Siyasi parti temsilcileri ise muhafazakarların kazanımları ve yaşadıkları korkuyla ilgili Independent Türkçe'ye şu değerlendirmelerde bulundu:
CHP İstanbul Milletvekili Mehmet Bekaroğlu: Yersiz bir korku değil, Kılıçdaroğlu bunun farkında
Bu korkunun iki nedeni var. Önceki dönemlerde dindar insanlar rahatsız edildi. Sıkıntılar yaşadılar. Şimdi haklı olarak "tekrar bunları yaşar mıyız" diye soruyorlar. İkinci neden ise dindarların destekliği siyasi parti iktidara geldiğinde bir rövanş algısı içinde oldu. "Geçmişte devlet imkanlarını kullanarak bizim yaşam tarzımıza müdahale edildi, şimdi biz onların yaşam tarzına müdahale edeceğiz" dediler ve böyle davrandılar. Dindarlar gerçek bir soru soruyorlar, duydukları korku ezbere değil, bir temeli var. Tabii ki CHP'nin tamamı için söylemiyorum ama Kemal Kılıçdaroğlu ve ekibi bunun farkında. İmamoğlu zaten farkında. Bu, Türkiye'nin en büyük problemlerinden biri ve aşmamız gerekiyor. İktidar gücünü kullanarak hiçbir inanç, din ve mezhebe farklı davranılmaması, laikliğin de bu olmadığı kanaatindeler. Son tahlilde seçim davranışını temelde etkileyecek olan da bu değildir. Asıl etkili olan geçim sıkıntısıdır, adaletsizliktir. Bunlara karşı oy kullanacaklar. Bu konuda hükümete karşı bir tepki oluşmuş durumda.
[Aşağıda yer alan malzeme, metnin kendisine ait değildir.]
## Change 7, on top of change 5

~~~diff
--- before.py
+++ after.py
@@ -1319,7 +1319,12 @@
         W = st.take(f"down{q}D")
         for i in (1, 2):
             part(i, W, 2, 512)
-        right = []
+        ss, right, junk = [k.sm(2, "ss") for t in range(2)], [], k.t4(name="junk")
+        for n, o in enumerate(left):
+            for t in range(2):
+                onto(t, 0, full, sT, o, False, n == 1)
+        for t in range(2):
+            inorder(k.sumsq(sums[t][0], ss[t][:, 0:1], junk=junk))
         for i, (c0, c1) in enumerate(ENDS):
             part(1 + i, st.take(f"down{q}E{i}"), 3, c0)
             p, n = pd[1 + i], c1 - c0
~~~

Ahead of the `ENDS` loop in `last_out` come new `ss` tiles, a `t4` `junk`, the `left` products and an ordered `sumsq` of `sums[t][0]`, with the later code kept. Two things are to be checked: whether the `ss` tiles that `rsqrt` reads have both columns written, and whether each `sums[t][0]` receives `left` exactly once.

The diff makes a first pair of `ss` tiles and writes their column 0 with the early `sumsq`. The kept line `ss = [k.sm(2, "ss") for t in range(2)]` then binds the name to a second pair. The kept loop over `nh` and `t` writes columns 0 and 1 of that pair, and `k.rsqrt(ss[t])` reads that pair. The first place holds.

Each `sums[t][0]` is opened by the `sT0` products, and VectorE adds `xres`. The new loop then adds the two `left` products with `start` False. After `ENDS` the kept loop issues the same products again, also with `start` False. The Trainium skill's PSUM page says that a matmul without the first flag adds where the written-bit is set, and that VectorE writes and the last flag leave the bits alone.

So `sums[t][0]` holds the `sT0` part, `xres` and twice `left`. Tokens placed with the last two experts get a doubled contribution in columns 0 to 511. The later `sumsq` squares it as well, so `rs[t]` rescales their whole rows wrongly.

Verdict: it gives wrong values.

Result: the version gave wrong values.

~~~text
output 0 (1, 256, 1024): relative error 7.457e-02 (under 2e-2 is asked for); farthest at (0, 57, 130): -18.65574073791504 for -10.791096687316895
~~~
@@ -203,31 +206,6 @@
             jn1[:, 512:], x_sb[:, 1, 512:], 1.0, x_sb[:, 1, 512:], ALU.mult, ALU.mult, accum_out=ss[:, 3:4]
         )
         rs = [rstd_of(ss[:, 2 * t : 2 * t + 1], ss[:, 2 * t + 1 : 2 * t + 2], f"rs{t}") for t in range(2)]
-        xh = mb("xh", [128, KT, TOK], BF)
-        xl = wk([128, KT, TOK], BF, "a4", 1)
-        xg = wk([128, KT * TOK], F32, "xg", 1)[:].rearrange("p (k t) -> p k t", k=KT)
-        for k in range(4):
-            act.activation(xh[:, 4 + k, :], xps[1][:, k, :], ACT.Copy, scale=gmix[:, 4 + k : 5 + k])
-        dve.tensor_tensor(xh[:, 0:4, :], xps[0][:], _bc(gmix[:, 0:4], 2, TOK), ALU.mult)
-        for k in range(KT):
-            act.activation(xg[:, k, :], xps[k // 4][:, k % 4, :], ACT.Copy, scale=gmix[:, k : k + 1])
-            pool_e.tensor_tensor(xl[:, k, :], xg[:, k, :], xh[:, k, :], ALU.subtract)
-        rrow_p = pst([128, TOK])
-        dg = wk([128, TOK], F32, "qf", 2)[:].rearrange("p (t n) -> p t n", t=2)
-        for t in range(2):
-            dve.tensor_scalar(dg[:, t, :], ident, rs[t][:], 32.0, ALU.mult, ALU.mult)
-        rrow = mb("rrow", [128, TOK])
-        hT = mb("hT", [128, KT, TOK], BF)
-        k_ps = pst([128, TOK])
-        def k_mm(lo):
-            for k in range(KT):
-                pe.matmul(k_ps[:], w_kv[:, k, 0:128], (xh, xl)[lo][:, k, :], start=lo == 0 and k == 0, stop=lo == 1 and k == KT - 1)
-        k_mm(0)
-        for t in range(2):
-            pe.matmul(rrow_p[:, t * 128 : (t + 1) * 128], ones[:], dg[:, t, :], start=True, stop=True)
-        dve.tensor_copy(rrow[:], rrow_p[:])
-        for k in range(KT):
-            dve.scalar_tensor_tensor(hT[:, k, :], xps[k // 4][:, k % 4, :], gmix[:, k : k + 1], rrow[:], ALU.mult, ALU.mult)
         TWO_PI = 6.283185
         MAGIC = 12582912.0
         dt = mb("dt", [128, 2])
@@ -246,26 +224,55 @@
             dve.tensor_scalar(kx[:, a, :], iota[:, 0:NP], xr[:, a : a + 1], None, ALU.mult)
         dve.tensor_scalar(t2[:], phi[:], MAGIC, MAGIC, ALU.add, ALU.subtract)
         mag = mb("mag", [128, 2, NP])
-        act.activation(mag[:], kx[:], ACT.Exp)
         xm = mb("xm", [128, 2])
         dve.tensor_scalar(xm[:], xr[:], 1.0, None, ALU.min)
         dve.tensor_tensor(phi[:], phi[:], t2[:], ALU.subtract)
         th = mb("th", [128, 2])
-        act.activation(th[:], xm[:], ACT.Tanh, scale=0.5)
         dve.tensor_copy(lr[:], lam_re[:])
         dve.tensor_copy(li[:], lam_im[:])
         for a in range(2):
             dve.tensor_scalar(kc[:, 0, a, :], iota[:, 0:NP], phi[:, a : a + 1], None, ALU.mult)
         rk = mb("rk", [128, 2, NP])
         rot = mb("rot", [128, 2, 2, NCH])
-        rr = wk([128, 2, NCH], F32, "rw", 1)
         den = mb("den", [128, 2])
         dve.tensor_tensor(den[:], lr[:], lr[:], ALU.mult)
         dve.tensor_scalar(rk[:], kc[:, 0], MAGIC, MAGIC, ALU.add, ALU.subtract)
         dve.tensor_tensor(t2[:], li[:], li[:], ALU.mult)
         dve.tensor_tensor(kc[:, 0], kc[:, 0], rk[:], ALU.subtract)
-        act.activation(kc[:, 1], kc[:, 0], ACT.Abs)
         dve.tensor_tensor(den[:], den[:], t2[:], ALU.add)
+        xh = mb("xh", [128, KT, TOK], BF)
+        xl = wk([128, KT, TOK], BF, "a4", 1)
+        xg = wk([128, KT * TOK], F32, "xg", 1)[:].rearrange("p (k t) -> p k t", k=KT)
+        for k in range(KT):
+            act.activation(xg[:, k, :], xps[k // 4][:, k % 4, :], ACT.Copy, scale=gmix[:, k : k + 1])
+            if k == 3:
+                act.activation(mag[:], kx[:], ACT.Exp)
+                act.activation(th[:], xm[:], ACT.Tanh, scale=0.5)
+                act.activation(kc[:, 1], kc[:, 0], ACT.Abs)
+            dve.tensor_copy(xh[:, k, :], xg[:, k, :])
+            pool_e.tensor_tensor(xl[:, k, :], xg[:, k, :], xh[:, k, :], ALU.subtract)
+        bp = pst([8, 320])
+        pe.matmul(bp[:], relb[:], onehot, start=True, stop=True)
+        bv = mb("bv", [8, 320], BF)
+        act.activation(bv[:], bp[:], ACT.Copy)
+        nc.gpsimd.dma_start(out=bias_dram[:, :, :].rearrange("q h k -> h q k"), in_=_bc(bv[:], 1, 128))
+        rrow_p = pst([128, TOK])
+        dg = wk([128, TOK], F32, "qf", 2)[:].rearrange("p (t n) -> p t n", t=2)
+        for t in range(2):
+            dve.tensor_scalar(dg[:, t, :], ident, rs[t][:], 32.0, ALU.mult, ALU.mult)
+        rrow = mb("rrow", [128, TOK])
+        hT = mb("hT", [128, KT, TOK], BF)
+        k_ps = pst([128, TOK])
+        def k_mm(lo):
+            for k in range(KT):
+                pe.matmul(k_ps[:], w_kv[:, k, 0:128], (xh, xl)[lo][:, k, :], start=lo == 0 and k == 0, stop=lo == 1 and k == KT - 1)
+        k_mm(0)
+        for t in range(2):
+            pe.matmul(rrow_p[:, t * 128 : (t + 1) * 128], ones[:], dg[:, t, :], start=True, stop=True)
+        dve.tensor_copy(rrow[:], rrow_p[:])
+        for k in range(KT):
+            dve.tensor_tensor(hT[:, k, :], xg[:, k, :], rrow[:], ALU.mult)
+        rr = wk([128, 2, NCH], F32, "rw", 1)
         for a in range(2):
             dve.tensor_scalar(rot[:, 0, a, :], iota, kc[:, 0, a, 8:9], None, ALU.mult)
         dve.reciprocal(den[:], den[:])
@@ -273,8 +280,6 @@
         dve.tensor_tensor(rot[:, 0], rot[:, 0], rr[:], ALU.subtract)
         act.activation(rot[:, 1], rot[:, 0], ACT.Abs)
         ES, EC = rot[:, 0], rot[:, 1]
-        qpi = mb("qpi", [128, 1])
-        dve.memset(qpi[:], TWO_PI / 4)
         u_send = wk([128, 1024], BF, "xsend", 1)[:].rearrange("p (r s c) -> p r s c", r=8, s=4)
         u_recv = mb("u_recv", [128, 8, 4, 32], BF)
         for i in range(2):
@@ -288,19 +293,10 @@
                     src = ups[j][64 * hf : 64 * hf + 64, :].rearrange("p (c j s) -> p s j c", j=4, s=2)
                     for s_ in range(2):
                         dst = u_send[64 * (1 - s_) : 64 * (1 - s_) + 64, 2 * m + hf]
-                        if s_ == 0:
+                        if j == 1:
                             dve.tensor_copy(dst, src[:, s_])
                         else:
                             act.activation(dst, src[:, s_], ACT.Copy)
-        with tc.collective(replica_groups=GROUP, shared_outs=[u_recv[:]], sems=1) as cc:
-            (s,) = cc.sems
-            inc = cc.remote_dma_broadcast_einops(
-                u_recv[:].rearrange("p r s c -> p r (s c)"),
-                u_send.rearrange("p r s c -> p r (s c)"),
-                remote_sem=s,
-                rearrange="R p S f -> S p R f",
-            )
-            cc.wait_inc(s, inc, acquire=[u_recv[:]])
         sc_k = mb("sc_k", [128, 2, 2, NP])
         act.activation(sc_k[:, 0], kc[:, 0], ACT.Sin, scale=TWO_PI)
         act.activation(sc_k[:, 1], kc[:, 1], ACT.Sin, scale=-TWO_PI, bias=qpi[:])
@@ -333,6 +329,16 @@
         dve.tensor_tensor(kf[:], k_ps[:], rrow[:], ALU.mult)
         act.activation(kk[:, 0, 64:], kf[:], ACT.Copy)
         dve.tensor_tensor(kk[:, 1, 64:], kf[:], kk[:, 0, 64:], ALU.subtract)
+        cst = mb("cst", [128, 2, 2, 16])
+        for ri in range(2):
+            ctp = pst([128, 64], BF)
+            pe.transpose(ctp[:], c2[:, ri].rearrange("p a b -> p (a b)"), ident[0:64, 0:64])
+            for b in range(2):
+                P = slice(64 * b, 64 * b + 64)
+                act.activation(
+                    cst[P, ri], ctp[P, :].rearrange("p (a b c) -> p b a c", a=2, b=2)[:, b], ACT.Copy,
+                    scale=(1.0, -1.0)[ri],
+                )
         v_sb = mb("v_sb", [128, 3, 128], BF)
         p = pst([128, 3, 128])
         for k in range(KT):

Saadet Partisi Genel Başkan Yardımcısı Bülent Kaya: Kazanımlardan dönüş olacağına ihtimal vermiyorum
Türkiye'nin kutuplaştığı bu süreçte iki tür muhalefet olduğunu görüyoruz. Birincisi örgütlü siyasi yapıların yaptığı muhalefet diğeri ise bazı sosyal medya hesaplarının yürüttüğü muhalefet. Aslolan ve dikkate alınması gereken siyasi örgütlü yapıların toplum kesimlerine hassasiyet gösterip göstermeyeceği meselesidir. Bireysel muhalefet yapan sosyal medya hesapları üzerinden bir analiz yapılmamalı. Aklıselim sahibi siyasetçilerin bir arada yaşama kültürü oluşturacağına ilişkin bir güven sağlanmalı. Türkiye'de 20 yıllık süreçte önemli gelişmeler yaşandı. 367 krizi, Ergenekon- Balyoz davaları, Çözüm Süreci… Bir ülkenin neredeyse yaşayabileceği her şeyi kısa bir sürede yaşadık. Herkesin bu süreçten gereken dersi aldığını umut ediyorum. Ülkeyi yönetmeye talip kişilerin dar bir grubun etkisine girerek bunu yapamayacağı artık kesinleşti. Kazanımlardan dönüş olacağına ihtimal vermiyorum.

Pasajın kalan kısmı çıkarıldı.